Dans le petit cercle des opposants congolais réfugiés en France, ancienne puissance coloniale, cette affaire a accru l’angoisse de ceux qui militent sans relâche contre le régime "dictatorial" de Brazzaville.
"Les menaces, je les vis au quotidien", rapporte Roland-Lévy Nitou, en France depuis 1993. "Ils m’ont dit au téléphone : +un jour on t’aura+. Au Congo, mes parents ont été menacés à plusieurs reprises, ils ont dû déménager et vivent terrés dans leur propre pays".

Ce Congolais de 42 ans, qui travaille dans la logistique, dirige l’Amicale des Indignés du 242 (l’indicatif téléphonique de la République du Congo).
Depuis trois ans, avec une douzaine d’autres militants, il filme et expose sur internet les luxueuses propriétés détenues en France par M. Sassou Nguesso, ses proches ou ses ministres, "qui pillent le Congo Brazzaville", accuse-t-il. Une centaine d’appartements et de villas découverts à ce jour - dont certains visés par la tentaculaire procédure judiciaire dite "des biens mal acquis" en France.

Le 23 septembre, la vidéo d’une spectaculaire villa sur les hauteurs de Nice a été visionnée plus de 7.000 fois sur Youtube.
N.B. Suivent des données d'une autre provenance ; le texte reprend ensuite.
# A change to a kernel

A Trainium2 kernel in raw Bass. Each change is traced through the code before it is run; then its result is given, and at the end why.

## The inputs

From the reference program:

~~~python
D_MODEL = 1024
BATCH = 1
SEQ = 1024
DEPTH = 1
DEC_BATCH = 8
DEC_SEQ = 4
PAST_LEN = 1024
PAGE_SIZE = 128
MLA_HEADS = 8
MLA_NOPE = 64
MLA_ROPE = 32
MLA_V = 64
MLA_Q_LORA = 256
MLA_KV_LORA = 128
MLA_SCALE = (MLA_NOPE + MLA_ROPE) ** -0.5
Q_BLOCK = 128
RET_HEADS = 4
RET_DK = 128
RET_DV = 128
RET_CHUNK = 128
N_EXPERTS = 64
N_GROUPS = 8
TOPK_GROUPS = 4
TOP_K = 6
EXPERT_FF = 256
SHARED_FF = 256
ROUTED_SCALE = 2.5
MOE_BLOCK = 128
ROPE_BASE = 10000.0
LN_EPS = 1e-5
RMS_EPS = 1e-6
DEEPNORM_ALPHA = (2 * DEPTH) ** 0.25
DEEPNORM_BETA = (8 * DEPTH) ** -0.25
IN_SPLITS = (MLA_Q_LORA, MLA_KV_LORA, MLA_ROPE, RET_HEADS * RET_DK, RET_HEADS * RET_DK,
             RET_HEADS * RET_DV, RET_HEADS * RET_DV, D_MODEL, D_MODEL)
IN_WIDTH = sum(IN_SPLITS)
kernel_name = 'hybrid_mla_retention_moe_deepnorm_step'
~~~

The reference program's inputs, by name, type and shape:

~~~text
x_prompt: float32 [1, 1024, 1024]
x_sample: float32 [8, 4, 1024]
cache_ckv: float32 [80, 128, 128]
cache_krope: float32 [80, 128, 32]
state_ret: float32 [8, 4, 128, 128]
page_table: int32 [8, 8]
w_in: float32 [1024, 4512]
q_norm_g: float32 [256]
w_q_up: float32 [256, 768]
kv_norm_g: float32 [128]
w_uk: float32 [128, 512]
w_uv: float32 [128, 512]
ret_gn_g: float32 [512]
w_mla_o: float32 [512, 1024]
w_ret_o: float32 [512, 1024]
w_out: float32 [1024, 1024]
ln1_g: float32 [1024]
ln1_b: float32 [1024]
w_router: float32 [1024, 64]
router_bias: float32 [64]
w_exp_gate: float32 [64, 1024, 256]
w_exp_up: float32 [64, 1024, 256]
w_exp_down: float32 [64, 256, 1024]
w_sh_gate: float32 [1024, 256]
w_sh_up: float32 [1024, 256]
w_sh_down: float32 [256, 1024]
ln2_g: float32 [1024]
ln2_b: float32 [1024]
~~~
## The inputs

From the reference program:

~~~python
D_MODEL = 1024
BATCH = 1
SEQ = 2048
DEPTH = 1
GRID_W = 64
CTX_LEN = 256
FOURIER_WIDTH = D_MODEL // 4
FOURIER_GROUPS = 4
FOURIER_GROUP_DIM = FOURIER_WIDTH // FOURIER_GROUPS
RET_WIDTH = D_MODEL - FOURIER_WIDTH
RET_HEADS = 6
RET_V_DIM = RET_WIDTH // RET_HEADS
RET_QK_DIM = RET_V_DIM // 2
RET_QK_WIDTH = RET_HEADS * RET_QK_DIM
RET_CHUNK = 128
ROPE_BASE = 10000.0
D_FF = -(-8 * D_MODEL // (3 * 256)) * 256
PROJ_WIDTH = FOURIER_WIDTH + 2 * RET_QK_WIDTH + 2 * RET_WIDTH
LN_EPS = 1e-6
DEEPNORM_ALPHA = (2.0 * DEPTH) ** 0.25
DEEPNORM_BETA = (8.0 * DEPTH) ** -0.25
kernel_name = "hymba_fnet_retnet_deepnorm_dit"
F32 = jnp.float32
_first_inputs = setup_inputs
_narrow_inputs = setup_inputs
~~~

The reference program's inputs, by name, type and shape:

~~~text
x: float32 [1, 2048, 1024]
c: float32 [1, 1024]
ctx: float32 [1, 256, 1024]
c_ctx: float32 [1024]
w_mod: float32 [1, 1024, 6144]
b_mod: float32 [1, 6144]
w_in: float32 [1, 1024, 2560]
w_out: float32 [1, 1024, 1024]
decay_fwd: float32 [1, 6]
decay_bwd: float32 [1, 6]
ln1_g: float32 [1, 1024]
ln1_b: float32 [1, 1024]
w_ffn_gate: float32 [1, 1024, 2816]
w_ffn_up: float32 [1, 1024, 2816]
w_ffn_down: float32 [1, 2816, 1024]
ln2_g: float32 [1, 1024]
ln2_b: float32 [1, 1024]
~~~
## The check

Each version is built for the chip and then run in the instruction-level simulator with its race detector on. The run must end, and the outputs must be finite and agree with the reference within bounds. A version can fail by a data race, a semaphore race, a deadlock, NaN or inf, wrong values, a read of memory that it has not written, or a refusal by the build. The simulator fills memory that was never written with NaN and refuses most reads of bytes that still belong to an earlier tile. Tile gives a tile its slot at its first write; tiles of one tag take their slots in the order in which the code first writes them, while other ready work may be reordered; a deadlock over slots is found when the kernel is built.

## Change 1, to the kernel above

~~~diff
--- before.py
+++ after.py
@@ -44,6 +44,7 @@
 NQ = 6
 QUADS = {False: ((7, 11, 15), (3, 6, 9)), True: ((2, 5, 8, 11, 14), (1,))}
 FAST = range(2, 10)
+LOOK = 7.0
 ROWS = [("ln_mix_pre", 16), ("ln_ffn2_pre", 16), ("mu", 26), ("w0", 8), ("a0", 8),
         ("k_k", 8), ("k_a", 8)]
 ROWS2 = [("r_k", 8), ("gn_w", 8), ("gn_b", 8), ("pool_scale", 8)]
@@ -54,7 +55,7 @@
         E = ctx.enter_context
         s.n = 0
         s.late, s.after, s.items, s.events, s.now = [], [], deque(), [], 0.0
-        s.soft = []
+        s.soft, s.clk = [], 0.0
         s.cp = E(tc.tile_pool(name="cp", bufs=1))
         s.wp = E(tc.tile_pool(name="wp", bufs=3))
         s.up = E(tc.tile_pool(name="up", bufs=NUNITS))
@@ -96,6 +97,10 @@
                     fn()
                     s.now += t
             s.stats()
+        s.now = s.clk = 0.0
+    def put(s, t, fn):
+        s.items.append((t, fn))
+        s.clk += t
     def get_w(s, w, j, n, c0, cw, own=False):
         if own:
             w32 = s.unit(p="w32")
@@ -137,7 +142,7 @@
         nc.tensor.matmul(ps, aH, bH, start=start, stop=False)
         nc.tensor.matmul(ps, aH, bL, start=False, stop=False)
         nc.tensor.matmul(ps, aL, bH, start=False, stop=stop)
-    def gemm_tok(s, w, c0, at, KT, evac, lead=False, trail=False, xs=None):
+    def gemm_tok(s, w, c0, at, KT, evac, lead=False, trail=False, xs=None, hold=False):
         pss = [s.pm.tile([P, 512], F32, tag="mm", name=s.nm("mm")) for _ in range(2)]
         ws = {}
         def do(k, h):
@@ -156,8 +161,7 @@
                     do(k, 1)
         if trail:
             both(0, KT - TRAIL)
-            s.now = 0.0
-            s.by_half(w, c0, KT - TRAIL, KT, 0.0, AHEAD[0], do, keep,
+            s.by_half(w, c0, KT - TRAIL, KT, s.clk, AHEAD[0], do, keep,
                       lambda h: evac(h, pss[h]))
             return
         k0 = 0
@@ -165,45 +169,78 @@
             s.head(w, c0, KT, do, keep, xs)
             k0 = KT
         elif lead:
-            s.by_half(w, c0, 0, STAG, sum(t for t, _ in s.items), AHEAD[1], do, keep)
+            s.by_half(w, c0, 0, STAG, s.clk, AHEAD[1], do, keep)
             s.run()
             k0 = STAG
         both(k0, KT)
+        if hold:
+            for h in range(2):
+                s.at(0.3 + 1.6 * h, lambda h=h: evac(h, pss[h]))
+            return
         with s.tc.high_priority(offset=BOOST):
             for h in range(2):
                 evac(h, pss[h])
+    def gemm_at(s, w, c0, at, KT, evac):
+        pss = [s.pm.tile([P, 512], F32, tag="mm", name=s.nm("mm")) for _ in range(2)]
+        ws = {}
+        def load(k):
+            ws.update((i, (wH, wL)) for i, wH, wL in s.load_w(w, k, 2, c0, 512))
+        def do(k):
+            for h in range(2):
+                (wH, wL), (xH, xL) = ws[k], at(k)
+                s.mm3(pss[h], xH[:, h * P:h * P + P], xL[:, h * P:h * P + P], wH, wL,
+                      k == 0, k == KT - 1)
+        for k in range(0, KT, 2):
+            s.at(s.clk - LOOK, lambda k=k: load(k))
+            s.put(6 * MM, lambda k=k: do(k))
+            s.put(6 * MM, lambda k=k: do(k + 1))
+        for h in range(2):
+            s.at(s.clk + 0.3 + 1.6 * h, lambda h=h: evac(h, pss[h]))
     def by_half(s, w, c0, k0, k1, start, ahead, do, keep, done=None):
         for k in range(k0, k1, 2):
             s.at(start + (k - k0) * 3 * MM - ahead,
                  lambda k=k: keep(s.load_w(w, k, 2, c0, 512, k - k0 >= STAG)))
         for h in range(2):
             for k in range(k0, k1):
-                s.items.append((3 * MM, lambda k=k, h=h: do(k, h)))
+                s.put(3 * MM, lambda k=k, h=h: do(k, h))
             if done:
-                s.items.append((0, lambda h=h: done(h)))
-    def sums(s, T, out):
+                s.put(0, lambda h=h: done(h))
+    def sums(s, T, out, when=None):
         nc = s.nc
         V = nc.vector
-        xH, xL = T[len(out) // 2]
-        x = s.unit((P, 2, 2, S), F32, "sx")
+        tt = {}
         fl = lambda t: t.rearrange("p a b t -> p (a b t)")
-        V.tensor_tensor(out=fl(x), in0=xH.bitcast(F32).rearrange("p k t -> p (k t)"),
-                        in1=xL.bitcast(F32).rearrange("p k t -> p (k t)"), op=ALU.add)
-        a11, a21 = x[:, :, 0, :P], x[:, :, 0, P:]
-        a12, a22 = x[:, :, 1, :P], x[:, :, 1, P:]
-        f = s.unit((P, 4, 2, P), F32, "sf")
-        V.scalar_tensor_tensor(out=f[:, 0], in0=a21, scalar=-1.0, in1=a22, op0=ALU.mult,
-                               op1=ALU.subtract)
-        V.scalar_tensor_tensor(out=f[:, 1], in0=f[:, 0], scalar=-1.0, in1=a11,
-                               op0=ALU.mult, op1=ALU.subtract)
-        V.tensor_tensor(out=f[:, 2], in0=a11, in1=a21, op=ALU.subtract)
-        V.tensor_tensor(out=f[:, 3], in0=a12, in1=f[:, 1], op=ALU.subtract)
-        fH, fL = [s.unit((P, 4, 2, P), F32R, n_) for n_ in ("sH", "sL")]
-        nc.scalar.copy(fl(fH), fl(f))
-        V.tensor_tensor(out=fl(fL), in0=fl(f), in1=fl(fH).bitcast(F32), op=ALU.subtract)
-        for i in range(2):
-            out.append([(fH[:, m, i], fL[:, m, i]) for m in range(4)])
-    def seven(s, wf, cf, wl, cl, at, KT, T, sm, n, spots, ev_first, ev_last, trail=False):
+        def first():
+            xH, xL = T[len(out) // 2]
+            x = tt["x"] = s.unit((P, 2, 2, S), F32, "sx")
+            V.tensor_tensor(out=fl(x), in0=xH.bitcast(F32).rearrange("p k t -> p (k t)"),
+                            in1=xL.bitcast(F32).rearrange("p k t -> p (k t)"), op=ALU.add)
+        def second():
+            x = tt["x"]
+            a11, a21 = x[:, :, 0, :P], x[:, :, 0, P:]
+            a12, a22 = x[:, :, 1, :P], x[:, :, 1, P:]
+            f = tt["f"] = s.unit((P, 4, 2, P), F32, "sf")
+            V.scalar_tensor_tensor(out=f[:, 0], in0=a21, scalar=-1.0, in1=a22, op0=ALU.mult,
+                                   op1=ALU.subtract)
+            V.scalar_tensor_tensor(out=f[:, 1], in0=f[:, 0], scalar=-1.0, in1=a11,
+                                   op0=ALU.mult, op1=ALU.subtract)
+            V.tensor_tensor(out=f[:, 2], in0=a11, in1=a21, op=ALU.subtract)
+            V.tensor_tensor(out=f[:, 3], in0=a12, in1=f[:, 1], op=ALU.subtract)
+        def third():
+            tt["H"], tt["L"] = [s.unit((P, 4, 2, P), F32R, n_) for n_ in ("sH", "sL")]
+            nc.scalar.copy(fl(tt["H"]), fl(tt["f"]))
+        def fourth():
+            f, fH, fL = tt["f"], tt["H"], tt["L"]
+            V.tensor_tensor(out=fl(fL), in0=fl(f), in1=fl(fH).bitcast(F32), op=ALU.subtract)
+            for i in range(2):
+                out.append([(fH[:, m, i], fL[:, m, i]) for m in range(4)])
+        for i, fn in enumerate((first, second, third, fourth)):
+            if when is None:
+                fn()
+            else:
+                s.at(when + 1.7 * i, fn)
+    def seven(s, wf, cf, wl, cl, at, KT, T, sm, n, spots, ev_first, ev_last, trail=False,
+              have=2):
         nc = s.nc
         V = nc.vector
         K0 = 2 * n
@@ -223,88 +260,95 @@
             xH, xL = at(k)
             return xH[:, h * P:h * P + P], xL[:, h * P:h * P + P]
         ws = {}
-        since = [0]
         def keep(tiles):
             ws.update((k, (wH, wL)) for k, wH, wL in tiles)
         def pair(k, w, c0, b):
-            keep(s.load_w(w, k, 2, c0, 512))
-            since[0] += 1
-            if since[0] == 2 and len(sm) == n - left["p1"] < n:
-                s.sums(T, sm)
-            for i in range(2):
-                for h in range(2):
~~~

Cette publicité exaspère les autorités congolaises, selon M. Nitou, dans un pays riche en pétrole mais où près de la moitié de la population vit sous le seuil de pauvreté.
Main courante et certificat médical à l’appui, il raconte avoir été roué de coups en plein Paris le 29 mai par un partisan du régime, alors qu’il se rendait à une manifestation contre la visite en France de M. Sassou Nguesso. La vidéo de l’agression, tournée selon lui par des membres de la garde présidentielle, peut encore être vue sur les réseaux sociaux.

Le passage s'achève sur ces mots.